* [WHAT THE TASK REQUIRES] Go through the lines below and copy each one that holds the string "probs".
PROVIDED DATA Start Marker
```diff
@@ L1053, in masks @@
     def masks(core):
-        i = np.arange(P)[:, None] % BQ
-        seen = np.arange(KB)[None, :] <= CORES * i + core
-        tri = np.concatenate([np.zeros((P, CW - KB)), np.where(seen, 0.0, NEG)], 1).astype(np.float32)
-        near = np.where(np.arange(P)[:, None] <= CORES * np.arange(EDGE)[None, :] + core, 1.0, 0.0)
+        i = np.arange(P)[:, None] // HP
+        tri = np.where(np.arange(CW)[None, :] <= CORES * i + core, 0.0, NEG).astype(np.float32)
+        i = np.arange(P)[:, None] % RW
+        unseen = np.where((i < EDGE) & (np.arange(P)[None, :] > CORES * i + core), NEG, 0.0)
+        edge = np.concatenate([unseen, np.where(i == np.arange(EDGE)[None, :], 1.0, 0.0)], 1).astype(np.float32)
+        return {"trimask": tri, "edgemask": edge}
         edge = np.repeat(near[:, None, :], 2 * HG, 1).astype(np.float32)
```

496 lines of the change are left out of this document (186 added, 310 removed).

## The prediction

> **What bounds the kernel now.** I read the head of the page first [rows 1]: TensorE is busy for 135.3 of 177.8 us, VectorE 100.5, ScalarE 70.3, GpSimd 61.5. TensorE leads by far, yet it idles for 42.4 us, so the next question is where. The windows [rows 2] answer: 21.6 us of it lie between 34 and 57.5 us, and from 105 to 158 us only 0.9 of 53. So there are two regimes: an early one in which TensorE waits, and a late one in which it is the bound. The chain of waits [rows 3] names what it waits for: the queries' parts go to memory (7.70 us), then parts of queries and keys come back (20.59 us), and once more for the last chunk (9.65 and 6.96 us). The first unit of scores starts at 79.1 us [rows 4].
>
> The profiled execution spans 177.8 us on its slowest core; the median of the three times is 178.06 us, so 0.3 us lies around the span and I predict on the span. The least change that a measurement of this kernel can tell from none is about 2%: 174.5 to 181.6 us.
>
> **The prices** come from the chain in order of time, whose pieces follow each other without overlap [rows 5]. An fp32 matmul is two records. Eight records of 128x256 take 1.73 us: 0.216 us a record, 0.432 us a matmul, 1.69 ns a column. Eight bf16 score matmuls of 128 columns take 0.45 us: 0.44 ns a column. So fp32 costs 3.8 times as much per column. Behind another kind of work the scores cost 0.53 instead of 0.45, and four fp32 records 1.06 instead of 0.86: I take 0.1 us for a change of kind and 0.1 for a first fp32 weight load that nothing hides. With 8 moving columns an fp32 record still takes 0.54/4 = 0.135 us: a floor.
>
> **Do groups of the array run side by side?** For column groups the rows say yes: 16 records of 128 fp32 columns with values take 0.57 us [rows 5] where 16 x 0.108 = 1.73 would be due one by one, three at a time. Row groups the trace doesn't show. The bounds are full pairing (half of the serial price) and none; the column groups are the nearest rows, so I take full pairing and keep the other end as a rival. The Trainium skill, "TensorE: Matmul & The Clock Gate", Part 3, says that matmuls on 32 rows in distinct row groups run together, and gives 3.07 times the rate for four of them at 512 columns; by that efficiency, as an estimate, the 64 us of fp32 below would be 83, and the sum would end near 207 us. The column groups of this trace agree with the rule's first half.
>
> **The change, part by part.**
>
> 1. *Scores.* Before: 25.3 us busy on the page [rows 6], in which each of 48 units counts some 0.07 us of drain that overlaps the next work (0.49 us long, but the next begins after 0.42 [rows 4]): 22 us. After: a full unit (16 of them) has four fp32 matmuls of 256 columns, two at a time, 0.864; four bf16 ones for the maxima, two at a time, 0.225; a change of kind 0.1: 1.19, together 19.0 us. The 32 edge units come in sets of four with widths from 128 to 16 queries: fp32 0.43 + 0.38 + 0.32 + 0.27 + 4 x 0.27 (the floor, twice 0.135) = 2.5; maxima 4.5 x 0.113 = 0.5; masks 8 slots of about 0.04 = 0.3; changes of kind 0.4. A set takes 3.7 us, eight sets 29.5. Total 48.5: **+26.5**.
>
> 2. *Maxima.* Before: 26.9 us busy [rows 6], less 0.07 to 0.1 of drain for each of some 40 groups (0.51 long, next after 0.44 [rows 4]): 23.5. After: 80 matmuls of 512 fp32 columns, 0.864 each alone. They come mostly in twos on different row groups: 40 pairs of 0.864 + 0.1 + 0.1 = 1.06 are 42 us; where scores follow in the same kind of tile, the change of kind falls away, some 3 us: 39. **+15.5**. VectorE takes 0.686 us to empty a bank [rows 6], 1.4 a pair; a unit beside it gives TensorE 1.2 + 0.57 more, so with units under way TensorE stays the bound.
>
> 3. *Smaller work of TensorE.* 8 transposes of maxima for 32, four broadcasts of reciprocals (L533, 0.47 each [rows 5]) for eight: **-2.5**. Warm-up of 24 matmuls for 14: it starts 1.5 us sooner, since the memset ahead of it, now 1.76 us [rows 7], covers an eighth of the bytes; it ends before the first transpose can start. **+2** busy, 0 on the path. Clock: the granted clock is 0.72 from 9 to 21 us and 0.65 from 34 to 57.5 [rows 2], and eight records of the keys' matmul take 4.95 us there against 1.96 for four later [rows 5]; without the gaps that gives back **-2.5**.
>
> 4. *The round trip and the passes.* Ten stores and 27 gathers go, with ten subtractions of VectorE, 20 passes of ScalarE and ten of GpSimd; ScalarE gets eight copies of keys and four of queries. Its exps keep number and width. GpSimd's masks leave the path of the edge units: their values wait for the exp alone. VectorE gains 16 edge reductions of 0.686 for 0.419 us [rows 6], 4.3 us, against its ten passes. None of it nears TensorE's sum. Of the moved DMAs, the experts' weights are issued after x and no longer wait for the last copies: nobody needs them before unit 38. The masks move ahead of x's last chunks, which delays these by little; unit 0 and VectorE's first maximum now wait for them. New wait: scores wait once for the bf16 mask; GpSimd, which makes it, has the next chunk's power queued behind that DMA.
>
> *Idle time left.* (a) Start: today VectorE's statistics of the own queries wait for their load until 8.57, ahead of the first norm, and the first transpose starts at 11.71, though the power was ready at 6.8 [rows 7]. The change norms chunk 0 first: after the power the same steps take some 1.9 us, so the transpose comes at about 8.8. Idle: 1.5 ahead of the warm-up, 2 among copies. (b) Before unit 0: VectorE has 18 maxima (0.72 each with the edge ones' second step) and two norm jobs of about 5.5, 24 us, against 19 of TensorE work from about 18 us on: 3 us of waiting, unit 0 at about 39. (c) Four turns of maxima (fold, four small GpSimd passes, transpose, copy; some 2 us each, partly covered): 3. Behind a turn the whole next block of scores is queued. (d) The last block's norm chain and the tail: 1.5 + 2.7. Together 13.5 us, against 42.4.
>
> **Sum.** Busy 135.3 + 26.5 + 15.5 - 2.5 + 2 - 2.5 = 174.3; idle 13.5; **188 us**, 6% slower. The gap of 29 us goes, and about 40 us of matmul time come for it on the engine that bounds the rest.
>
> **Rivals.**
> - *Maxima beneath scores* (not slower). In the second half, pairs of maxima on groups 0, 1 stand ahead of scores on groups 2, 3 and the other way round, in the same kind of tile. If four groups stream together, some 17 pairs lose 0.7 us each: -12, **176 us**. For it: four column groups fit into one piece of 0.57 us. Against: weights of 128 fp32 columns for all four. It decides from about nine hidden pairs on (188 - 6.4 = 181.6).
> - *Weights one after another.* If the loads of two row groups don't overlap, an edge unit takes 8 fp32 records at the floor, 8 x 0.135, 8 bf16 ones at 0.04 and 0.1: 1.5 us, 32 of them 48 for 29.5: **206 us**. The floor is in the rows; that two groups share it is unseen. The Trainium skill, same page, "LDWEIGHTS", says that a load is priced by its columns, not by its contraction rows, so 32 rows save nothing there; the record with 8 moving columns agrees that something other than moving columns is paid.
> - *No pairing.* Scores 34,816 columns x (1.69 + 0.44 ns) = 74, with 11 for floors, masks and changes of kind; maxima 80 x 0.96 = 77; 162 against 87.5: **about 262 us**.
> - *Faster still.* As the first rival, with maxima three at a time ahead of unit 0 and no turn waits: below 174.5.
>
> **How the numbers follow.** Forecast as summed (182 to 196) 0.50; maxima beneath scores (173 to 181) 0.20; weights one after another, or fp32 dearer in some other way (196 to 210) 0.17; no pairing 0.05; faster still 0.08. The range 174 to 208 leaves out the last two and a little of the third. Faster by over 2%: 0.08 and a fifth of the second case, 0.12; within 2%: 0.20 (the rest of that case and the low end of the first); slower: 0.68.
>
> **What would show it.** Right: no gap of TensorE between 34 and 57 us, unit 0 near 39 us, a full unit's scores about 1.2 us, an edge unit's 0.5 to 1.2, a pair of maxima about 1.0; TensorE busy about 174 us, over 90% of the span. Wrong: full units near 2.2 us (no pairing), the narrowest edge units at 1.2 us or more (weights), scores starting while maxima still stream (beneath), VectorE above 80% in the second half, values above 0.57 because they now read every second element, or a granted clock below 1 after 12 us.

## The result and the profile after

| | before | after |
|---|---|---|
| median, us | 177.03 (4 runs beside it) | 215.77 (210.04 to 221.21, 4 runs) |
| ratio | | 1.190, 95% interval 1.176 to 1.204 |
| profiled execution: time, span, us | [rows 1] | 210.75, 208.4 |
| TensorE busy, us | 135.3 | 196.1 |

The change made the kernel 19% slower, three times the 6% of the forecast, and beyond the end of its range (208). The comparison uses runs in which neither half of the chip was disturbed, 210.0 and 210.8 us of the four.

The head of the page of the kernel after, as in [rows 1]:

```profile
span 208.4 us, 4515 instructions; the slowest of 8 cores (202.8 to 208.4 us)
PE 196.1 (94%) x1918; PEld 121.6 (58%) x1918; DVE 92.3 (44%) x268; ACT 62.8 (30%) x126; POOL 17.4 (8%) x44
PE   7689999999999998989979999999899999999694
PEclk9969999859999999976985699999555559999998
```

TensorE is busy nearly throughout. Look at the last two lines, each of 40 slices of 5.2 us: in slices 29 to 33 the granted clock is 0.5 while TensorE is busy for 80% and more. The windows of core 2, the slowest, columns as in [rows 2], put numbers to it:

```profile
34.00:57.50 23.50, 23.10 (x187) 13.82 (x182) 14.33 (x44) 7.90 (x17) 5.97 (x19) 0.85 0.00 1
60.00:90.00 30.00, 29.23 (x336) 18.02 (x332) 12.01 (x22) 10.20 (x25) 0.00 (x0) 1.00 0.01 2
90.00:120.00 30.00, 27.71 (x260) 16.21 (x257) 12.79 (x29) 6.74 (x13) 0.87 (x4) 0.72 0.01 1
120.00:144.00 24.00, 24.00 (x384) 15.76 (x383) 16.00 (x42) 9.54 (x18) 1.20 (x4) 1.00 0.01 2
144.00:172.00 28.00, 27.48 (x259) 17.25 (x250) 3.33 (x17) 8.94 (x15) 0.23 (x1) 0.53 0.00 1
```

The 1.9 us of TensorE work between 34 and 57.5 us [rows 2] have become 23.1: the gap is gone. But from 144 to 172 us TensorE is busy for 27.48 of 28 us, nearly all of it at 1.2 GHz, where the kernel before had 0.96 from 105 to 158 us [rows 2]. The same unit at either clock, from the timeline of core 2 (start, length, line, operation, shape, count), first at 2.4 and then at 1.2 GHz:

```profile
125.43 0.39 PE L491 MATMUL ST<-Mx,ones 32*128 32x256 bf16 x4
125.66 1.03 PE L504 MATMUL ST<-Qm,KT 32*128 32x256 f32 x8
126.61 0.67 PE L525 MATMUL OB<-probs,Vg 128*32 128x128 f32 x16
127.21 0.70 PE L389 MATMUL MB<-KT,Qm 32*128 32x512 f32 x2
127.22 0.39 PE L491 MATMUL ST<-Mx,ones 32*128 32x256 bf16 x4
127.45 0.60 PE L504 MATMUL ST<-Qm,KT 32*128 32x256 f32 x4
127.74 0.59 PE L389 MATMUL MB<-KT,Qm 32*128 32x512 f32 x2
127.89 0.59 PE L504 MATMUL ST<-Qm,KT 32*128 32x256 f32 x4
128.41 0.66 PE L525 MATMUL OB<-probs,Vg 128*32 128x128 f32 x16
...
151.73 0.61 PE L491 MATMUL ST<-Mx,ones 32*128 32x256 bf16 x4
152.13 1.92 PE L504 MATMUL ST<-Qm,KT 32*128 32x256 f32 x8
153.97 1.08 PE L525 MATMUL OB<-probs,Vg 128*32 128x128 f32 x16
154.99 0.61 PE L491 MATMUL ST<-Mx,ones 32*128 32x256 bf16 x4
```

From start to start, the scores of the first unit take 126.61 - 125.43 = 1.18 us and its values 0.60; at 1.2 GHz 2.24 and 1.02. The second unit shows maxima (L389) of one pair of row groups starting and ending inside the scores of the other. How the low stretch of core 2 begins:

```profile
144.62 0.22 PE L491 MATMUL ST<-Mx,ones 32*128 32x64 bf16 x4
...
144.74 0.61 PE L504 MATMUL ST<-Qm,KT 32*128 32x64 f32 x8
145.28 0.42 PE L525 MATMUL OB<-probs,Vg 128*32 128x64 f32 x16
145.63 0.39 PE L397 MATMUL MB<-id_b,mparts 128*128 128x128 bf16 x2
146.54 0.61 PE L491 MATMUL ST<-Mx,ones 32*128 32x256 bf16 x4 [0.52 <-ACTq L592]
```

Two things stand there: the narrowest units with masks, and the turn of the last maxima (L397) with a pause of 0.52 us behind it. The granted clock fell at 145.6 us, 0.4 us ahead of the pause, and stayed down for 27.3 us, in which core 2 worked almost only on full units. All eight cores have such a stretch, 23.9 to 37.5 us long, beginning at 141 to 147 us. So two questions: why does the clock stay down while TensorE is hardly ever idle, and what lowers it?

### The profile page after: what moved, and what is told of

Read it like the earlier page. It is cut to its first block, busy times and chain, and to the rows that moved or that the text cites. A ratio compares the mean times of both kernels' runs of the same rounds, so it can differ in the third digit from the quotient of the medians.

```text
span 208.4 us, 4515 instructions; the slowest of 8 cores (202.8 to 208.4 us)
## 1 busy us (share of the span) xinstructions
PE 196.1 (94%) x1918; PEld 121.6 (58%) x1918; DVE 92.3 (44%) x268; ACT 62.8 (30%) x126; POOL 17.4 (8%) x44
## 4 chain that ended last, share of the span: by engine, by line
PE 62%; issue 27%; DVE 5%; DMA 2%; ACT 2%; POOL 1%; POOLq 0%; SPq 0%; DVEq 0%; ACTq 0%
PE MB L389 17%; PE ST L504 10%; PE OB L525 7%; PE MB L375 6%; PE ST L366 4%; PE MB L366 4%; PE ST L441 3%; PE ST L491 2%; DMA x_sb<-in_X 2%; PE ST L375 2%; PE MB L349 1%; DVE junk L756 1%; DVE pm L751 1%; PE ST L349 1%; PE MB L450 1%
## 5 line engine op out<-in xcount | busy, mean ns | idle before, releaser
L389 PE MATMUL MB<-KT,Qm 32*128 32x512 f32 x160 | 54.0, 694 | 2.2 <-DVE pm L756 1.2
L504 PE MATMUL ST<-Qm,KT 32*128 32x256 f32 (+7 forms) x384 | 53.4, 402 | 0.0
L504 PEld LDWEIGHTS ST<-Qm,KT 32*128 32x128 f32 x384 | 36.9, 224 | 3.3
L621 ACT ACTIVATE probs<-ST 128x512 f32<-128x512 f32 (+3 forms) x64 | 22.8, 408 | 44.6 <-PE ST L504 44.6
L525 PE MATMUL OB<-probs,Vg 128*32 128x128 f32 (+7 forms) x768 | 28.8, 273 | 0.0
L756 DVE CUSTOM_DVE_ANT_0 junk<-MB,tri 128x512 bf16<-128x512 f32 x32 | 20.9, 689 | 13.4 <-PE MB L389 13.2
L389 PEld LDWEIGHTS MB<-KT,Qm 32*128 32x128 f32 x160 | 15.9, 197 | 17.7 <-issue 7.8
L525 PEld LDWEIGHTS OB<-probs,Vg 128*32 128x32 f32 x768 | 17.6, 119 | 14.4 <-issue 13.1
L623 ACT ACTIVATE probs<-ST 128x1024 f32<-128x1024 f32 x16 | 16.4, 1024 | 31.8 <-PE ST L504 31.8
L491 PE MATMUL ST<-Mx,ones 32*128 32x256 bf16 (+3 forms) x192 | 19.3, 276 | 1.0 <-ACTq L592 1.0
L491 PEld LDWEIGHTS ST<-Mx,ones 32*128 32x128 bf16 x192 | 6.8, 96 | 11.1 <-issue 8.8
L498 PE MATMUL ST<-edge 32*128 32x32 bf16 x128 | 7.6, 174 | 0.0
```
PROVIDED DATA End Marker
* [SOLUTION TO THIS TASK]
126.61 0.67 PE L525 MATMUL OB<-probs,Vg 128*32 128x128 f32 x16
128.41 0.66 PE L525 MATMUL OB<-probs,Vg 128*32 128x128 f32 x16
153.97 1.08 PE L525 MATMUL OB<-probs,Vg 128*32 128x128 f32 x16
145.28 0.42 PE L525 MATMUL OB<-probs,Vg 128*32 128x64 f32 x16
L621 ACT ACTIVATE probs<-ST 128x512 f32<-128x512 f32 (+3 forms) x64 | 22.8, 408 | 44.6 <-PE ST L504 44.6
L525 PE MATMUL OB<-probs,Vg 128*32 128x128 f32 (+7 forms) x768 | 28.8, 273 | 0.0
L525 PEld LDWEIGHTS OB<-probs,Vg 128*32 128x32 f32 x768 | 17.6, 119 | 14.4 <-issue 13.1
L623 ACT ACTIVATE probs<-ST 128x1024 f32<-128x1024 f32 x16 | 16.4, 1024 | 31.8 <-PE ST L504 31.8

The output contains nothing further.